Smart Materials & Structures

Biography

Biography: Peng-Sheng Wei

Abstract

Pore formation and its shape in solid influence not only  microstructure of materials, but also contemporary issues of various sciences of biology, engineering, foods, geophysics and climate change, etc. In order to remove and control porosity, understanding its formation is important. A pore formed in solid is a consequence of a bubble nucleated by super-saturation and entrapped by a solidification front. This work accounts for realistic mass and momentum transport across a self-consistently and analytically determined shape of the bubble cap, whose surface is in physico-chemical equilibrium beyond the solidification front. Accurate determination of contact angle from a realistic shape of the cap is required to predict the relevant shape of the pore in solid.

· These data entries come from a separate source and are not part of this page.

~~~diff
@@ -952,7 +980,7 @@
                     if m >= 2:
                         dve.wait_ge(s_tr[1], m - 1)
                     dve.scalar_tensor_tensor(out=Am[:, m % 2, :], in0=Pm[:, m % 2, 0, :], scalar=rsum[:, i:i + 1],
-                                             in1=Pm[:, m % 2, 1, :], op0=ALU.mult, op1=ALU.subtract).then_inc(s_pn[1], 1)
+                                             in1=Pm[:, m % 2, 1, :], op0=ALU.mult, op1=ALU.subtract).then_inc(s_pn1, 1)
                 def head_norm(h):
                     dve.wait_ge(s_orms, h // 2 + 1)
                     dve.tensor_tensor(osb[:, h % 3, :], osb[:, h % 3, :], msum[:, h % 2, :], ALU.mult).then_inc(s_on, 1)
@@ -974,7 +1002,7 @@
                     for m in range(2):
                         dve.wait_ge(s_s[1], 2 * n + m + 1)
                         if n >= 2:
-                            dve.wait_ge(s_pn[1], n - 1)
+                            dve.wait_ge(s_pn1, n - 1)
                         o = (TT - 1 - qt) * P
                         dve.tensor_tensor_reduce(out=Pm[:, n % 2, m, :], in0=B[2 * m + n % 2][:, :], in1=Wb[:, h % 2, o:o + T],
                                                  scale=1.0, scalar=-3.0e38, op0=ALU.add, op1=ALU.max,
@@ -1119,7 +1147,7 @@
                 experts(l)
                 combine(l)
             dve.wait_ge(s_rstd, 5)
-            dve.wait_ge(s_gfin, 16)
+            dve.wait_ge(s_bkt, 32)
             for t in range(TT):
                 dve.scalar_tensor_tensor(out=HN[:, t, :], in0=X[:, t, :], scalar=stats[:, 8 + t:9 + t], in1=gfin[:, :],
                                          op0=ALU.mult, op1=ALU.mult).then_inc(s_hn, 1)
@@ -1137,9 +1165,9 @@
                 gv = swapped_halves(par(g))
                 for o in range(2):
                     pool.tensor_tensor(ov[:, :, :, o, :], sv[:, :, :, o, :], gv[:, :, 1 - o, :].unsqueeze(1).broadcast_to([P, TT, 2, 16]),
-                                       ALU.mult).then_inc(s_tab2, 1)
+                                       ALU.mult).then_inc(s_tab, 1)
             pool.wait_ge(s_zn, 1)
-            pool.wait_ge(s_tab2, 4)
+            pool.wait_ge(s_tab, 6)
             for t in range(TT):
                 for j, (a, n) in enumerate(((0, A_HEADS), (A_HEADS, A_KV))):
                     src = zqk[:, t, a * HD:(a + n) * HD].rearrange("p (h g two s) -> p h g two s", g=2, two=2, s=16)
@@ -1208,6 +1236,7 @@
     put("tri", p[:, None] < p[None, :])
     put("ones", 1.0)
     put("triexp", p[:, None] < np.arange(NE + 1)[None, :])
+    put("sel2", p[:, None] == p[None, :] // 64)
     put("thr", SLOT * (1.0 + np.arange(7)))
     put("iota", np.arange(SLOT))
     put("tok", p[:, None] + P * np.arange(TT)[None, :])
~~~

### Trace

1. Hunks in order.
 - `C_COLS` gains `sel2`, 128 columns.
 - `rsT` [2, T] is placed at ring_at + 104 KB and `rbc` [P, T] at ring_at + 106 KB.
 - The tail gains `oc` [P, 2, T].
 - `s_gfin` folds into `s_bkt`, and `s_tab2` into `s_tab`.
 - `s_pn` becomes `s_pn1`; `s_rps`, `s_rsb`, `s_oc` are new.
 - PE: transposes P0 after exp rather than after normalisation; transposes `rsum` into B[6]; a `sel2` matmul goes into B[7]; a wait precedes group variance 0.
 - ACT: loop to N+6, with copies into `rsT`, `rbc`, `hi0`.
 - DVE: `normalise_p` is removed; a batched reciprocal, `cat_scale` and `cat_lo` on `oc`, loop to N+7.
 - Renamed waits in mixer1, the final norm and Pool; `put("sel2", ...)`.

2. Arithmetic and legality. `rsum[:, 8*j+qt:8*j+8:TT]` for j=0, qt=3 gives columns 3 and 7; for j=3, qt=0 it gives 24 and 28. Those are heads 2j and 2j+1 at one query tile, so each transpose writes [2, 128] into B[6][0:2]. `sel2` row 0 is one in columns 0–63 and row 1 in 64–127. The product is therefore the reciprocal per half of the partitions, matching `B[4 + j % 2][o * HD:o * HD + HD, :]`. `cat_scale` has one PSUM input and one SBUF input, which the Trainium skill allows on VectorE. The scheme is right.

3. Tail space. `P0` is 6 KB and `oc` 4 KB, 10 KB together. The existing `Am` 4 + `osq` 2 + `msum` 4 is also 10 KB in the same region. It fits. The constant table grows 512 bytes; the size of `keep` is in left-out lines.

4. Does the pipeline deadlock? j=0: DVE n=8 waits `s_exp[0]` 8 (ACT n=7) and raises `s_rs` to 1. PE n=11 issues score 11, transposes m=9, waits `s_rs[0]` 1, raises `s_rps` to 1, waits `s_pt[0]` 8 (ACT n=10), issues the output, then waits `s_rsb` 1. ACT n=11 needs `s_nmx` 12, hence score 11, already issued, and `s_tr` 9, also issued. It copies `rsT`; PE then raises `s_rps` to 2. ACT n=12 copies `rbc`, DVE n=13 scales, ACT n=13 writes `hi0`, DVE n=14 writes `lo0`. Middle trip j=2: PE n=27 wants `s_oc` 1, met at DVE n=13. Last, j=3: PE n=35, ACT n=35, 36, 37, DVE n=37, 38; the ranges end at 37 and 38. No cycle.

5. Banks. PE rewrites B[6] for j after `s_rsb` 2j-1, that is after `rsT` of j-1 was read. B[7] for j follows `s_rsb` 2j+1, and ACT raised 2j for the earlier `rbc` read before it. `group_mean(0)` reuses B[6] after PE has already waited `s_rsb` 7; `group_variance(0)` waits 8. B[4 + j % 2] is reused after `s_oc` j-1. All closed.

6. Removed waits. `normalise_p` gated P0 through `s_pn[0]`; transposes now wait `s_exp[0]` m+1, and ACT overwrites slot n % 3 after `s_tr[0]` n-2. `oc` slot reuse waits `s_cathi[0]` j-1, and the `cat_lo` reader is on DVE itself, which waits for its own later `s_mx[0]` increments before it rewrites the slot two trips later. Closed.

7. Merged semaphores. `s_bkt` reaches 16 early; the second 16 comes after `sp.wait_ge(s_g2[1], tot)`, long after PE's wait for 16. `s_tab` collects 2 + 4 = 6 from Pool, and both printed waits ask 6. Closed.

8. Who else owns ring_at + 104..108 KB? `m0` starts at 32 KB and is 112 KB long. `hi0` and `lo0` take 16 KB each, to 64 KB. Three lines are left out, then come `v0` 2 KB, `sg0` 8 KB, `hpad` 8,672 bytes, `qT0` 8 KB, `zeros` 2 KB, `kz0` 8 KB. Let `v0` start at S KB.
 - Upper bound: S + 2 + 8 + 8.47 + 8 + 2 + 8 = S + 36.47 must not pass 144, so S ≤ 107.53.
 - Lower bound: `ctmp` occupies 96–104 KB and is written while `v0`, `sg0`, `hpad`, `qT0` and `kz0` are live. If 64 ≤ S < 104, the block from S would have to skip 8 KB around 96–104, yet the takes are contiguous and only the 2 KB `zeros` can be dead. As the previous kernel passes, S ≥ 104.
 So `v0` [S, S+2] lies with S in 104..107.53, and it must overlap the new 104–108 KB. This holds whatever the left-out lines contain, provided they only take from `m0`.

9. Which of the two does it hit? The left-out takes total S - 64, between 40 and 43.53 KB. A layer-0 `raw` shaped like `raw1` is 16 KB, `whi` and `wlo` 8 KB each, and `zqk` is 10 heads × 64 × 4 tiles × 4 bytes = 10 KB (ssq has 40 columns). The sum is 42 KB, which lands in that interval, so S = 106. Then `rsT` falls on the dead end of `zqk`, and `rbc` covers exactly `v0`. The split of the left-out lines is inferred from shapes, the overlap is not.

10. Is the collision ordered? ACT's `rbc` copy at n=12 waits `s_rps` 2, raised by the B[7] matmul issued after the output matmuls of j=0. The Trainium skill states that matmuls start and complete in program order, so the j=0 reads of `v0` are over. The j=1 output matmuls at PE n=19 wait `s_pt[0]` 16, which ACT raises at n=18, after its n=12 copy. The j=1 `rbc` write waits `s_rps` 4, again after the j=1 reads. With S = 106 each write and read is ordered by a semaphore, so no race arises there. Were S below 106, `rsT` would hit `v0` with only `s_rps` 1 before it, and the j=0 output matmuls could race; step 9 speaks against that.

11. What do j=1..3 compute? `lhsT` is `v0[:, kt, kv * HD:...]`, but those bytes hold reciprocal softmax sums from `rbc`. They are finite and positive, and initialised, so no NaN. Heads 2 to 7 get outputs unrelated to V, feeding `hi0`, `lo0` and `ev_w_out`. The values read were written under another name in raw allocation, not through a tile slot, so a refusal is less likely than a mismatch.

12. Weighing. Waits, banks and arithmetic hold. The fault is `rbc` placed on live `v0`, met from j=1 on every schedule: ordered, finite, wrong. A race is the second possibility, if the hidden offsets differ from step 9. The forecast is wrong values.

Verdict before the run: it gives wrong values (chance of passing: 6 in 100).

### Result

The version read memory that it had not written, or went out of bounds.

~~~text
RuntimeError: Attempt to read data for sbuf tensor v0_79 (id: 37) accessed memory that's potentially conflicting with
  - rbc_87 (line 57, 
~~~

It was systematically found that there are two different solute transport models subject to thin and thick thicknesses of concentration boundary layers on the solidification front. Case 1 accounts for species transport from the pore across an emerged cap through a thin concentration boundary layer on the solidification front into surrounding liquid in the early stage, whereas Case 2 is subject to species transport from the surrounding liquid across a submerged cap within a thick concentration boundary layer into the  pore. The analytical results find that the variation of solute gas pressure in the pore  with  time  determines development of the  pore  shape  in  solid increases in mass transfer coefficient and solidification rate decrease the pore radius. The predicted pore shape agrees with experimental  data. A realistic prediction and control of the growth of the pore shape has therefore been obtained.